I think it's absurd that I have to go through more of a background check to adopt a cat than I do to own a gun. California is pretty strict, in that they require gun safety courses. I don't think that's unreasonable. I knew how to drive before I was licensed, too, but I still had to prove that to someone qualified to make that judgment. What's the big deal?

But if you want to arm the teachers... okay, let me borrow from the Twitter thingie floating around: if you think (you, monstrous hegemony of teacher-haters) that I am either a union thug or an incompetent, why in the name of small flowers would you want me armed? Why would you want me to be a de facto cop? Why would you think I should learn to decide when, and if, lethal force is necessary?

I don't think that idea will get too much serious consideration...I hope...but let's pretend it does.

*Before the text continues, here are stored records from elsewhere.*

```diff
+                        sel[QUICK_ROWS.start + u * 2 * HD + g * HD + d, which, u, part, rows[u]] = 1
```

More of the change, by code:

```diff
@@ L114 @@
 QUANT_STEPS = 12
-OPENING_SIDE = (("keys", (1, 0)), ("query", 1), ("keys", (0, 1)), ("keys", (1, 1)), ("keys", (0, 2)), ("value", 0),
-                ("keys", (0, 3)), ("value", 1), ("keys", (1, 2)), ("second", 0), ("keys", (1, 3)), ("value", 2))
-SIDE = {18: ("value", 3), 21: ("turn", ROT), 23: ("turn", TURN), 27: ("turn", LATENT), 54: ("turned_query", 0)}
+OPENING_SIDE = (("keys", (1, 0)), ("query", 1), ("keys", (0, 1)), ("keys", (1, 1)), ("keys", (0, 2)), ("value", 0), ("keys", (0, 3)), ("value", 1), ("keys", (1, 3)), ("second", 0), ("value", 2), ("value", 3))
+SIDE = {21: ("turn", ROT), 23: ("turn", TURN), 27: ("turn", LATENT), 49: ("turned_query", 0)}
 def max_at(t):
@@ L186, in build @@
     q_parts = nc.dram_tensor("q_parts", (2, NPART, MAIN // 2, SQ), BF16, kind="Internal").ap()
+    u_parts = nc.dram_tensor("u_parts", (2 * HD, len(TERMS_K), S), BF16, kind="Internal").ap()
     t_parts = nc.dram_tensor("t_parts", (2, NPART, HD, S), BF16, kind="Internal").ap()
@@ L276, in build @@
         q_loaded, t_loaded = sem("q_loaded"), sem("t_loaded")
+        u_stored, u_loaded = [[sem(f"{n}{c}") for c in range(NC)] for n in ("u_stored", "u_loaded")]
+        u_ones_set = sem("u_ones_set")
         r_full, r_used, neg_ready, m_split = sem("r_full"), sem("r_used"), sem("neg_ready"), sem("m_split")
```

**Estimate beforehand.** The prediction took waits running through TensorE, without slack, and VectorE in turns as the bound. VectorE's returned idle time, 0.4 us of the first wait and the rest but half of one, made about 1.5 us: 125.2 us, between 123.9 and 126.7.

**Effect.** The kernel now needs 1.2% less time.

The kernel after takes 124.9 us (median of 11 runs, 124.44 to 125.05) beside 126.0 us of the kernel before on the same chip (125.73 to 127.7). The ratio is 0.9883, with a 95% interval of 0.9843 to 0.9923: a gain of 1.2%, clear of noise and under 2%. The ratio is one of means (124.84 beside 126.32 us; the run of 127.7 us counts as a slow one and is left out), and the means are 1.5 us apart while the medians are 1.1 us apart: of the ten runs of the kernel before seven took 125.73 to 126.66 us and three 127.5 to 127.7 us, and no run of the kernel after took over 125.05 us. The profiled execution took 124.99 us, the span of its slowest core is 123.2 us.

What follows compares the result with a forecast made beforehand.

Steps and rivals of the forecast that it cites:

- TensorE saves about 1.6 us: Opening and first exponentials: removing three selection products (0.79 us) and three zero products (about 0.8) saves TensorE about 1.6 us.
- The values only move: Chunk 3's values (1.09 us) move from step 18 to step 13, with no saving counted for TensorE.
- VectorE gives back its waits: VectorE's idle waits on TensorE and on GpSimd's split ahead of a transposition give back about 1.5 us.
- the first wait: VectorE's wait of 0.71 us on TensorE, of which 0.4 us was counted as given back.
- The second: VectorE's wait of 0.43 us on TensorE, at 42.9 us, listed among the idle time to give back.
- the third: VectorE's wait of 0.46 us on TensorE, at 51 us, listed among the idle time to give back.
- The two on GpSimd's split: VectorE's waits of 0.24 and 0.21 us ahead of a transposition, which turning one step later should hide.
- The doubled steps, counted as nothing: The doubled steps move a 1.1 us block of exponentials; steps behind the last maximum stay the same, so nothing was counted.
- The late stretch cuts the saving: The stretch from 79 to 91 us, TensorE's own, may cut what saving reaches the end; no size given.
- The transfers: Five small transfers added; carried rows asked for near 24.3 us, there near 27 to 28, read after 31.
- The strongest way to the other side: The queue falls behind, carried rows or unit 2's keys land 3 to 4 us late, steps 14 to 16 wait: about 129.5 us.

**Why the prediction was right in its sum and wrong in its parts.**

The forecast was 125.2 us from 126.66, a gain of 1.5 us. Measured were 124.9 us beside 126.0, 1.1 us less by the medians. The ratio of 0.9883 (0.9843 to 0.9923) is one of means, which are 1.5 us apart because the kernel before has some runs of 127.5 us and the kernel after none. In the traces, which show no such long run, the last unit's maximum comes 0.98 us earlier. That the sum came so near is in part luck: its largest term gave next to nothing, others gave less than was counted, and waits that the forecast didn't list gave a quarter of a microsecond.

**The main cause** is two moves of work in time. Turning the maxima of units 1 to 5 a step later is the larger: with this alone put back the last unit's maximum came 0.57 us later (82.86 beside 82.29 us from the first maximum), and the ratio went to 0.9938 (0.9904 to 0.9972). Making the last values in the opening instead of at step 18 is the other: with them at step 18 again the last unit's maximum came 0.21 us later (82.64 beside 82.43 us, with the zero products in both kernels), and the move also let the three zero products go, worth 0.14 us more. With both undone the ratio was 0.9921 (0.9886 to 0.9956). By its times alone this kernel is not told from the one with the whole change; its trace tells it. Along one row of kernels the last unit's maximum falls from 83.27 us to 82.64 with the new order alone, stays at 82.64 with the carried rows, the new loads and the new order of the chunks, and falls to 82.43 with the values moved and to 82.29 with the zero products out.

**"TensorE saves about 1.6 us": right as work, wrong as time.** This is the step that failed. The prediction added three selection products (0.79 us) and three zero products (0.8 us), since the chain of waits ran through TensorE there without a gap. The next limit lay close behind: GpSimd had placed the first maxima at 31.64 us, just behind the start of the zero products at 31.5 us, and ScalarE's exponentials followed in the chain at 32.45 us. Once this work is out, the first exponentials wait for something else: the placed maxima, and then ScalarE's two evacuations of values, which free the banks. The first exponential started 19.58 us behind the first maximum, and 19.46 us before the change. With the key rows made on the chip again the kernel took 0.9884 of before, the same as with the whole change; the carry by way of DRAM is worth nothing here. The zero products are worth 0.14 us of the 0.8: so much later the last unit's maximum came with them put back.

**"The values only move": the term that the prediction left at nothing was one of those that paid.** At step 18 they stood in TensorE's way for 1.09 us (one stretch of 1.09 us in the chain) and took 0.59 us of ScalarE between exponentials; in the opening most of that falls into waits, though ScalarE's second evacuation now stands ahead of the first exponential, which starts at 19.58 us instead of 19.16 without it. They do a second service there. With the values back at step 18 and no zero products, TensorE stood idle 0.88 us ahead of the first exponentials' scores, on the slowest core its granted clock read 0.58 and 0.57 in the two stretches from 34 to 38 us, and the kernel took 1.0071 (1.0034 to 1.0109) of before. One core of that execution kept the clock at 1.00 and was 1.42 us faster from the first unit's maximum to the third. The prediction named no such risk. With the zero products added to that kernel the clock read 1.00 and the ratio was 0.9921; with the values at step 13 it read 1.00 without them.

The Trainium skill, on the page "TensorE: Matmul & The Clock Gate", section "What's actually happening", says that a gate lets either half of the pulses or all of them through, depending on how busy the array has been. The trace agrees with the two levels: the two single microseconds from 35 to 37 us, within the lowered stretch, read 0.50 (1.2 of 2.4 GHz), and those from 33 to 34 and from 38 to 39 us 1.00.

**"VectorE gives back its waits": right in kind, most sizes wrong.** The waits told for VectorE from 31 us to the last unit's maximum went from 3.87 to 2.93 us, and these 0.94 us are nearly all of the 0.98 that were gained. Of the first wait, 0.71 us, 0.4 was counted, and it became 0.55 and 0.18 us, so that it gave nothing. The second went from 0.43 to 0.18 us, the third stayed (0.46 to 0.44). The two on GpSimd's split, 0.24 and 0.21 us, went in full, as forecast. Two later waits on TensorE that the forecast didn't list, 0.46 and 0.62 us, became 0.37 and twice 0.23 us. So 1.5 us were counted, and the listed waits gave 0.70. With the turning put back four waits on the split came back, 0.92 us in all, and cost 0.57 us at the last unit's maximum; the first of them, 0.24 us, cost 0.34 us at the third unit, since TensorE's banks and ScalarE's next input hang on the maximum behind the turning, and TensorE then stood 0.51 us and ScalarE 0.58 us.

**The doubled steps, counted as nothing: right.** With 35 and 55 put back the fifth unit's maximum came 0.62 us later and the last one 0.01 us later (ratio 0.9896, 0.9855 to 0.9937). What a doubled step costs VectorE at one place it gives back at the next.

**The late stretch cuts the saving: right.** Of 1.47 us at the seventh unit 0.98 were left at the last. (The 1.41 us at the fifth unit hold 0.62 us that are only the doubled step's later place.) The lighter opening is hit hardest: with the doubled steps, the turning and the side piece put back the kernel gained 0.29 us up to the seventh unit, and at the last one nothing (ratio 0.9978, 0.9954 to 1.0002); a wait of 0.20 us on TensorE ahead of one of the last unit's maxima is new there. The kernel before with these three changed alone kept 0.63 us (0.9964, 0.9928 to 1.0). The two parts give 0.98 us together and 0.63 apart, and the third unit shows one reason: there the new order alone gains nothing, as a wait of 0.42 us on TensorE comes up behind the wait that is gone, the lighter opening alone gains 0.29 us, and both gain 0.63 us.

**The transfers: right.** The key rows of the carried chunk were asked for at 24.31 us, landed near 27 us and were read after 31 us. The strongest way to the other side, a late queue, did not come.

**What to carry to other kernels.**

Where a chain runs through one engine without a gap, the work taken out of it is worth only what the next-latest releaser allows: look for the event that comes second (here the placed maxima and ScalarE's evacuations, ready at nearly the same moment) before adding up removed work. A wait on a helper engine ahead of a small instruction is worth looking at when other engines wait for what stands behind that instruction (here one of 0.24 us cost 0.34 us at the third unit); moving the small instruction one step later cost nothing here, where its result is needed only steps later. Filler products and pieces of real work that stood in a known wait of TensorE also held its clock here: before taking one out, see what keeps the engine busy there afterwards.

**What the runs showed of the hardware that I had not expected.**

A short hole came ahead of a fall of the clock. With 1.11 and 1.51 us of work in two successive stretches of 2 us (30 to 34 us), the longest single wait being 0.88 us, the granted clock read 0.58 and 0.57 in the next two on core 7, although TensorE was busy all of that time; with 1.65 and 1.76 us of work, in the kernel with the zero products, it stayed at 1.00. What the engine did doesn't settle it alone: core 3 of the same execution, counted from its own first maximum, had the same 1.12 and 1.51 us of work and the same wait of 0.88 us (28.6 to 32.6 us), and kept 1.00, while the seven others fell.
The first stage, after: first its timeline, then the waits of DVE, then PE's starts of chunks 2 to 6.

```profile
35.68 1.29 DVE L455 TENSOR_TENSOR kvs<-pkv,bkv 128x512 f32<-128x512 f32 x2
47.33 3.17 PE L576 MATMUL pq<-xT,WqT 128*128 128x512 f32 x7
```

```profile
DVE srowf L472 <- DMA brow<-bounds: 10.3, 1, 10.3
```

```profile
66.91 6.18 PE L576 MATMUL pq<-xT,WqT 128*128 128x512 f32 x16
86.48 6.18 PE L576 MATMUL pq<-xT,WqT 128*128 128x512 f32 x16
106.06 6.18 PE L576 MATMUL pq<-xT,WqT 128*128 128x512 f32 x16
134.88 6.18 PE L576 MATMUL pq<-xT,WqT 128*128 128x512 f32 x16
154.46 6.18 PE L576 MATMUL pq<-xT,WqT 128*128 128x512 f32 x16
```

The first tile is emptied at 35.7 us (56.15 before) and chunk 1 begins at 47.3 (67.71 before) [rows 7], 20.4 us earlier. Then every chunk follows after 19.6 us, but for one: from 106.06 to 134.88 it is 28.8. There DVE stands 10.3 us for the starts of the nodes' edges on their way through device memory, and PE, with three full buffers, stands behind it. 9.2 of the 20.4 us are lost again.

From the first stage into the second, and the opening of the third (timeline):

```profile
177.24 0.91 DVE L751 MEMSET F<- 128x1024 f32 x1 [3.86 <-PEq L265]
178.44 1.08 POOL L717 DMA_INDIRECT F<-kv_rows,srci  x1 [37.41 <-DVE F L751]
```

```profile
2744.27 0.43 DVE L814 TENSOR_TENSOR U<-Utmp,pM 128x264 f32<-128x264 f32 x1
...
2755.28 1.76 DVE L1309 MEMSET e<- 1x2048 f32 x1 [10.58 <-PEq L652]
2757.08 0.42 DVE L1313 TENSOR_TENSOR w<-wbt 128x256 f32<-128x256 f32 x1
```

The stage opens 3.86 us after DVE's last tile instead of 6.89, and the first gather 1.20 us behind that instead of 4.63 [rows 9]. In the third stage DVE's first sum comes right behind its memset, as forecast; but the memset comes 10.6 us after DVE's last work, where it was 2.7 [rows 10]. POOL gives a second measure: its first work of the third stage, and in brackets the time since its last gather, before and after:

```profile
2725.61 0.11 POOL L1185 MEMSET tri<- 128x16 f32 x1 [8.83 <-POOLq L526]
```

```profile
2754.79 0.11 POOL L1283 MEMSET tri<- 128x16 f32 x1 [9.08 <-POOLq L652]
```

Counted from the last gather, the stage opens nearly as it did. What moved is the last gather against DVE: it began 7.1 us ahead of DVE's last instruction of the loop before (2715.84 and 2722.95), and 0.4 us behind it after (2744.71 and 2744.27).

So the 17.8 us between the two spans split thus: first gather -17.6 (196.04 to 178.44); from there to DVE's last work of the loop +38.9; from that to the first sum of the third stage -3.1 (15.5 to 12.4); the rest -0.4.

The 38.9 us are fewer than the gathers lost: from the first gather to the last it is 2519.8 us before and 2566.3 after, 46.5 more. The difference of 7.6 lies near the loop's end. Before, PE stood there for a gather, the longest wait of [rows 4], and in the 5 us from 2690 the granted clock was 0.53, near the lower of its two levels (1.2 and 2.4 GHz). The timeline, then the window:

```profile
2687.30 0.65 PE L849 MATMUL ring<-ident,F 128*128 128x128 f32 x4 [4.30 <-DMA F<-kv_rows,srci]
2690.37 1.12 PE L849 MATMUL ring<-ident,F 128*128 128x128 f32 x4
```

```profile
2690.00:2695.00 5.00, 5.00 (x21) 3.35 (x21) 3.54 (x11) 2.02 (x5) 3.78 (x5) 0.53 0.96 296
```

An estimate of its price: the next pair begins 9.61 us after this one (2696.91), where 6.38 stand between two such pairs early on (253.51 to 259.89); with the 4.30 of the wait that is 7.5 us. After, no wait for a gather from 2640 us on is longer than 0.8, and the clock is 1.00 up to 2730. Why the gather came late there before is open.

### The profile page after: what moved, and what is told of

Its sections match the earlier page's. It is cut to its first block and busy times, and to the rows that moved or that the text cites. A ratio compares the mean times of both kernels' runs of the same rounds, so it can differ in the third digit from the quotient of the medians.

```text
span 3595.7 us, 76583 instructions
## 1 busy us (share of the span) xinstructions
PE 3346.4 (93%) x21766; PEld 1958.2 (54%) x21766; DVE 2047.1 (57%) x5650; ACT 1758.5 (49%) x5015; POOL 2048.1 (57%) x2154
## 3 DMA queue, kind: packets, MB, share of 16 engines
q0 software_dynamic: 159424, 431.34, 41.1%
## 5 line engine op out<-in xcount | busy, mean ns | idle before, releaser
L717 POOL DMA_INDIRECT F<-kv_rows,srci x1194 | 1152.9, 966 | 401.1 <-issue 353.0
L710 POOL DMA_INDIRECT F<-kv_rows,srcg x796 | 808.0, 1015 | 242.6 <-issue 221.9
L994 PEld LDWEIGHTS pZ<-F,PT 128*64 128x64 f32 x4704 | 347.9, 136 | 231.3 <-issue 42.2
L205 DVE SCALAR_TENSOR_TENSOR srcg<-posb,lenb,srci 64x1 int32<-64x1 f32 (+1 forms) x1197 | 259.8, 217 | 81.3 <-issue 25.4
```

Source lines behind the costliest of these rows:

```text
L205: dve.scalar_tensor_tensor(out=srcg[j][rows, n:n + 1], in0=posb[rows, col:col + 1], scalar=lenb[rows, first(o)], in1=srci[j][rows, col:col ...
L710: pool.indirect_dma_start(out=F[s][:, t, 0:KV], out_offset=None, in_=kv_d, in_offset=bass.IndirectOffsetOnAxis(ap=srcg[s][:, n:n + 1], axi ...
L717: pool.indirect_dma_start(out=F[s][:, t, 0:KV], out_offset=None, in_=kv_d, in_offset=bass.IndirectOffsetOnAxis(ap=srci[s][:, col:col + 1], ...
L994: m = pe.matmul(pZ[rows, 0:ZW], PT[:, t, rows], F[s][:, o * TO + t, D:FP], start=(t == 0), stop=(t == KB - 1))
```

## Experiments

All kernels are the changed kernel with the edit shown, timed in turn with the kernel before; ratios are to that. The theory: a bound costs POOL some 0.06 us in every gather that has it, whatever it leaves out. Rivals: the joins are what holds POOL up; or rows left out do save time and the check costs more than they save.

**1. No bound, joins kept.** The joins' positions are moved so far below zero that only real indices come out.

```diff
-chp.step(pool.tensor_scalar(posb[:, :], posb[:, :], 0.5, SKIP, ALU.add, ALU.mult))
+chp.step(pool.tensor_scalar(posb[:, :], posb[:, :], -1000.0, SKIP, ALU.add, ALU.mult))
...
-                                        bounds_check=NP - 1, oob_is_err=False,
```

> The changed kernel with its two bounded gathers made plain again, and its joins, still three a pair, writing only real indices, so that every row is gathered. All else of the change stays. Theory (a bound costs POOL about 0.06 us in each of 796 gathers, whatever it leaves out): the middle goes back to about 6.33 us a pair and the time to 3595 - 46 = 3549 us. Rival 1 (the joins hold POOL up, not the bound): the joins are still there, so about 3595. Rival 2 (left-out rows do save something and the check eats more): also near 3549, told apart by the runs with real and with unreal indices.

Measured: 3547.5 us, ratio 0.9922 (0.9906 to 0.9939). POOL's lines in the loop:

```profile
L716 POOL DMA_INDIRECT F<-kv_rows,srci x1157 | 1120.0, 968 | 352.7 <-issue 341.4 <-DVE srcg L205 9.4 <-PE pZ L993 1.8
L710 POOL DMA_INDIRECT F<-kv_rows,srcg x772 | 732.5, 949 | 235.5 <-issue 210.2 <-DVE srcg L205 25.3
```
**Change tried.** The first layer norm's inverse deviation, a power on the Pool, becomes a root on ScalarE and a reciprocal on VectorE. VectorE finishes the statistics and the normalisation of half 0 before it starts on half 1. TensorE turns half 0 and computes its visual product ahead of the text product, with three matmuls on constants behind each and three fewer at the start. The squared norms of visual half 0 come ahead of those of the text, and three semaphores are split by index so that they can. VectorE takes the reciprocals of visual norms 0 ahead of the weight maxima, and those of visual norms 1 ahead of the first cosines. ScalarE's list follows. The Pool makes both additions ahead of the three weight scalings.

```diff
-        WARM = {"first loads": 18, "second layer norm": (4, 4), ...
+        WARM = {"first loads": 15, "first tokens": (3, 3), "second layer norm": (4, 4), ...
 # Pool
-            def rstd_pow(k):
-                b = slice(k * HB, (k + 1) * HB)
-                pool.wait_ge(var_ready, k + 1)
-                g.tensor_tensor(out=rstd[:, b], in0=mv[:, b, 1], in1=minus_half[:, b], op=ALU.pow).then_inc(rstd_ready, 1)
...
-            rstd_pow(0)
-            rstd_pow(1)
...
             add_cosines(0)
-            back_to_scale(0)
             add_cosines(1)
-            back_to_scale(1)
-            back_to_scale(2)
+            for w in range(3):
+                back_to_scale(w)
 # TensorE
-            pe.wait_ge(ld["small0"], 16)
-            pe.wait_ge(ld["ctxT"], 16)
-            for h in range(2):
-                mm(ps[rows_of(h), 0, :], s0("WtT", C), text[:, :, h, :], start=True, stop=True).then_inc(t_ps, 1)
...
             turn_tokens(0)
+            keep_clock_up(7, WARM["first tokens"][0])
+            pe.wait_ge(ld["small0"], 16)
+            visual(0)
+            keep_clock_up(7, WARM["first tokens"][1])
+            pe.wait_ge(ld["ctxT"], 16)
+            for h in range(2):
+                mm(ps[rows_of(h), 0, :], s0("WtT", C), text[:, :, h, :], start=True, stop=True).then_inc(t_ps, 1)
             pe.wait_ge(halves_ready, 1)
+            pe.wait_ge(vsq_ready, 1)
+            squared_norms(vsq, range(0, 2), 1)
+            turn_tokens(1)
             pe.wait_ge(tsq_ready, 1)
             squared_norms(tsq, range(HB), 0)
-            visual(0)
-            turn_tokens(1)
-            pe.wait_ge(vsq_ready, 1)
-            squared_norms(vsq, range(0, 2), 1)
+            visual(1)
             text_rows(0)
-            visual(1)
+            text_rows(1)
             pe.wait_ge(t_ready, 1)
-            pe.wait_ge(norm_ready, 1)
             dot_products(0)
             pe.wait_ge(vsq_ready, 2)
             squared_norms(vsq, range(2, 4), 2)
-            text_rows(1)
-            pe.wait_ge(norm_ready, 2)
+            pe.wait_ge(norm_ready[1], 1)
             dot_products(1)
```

O Teachers' Union: if they insist we carry guns, then you insist we get the students capped at 15, and a serious pay raise, and a reduced course load so we can keep current on our weapon retention classes and our marksmanship. Seriously. Also: better benefits.

I can't even deal with the stupid people who think that more male bodies in the Newton school would have helped (because bullets don't kill men? Didn't seem to work in Aurora, or Columbine, or Fort Hood, or...) or who think we should teach kindergartners to bum rush armed men. That's even dumber than arming the teachers. And they say that we gamers don't understand the consequences of violence. Right.


12 December, 2012

creeping toward darkness

I love this time of year. The days are short, dark, and cold. Or coldish. Or what passes for cold here in SoCal. 

Quarter's over over. Grades are posted. Grading portfolios was both the most heartwarming and heartbreaking task I've had as a writing teacher. I am so, so proud of my students. Some of them really excelled. Some of them dropped the ball. One of them dropped the ball, kicked it, ran after it, and stabbed it with a pencil.

There's always one student like that.

Some of them will be sad about their grades. It's so hard for them to separate an evaluation of their work from an evaluation of their self. I get that. I used to feel sick with every fiction rejection I got. Now I am usually either relieved (oh good, one more off the list! Next!) or annoyed (are you kidding? You made me wait 3 months for that? Honestly.)

But 18 and 19 year olds don't have that armor yet. Well. Most of them. Some of them have lived through shit that makes my hair curl a little. I'm always surprised by how much they'll tell you, if they think you're listening and that you care (which I do, both). My course director (who is not the same as last year's, and is totally awesomely amazingly awesome, with awesome sauce) forbids personal narratives of any kind because they're so raw and heart-stabby. I encourage them for exactly that reason. Anyway. Good quarter. Good kids. Glad it's over.

There is a curry meatball (buffalo and boar) stew in the slowcooker, and thanks to Nous, a bucket of kale salad made and stored. Now we're waiting for my parents to make their way up from San Diego. They are coming, of course, just in time for the first winter storm of the year. My mother always complains how hot it is out here. Well, Mom, it's not gonna be hot for the next couple days. Or even warm. She's probably not gonna love the rain, though. I would mind it less if we didn't have outdoor plans. Nous and I will slog through rain. That is precisely why I have cowboy-boot shaped rubber rainboots with skulls and roses printed on them, and we both have heavy Aussie oilcan drovers. Ain't no rain gonna bother us. --But I suspect, for all their insistence that they like rain, don't mind weather, etc, the parents will be less sanguine about stomping through the puddles and rivulets in the Safari Park.

Then again, they don't have my boots.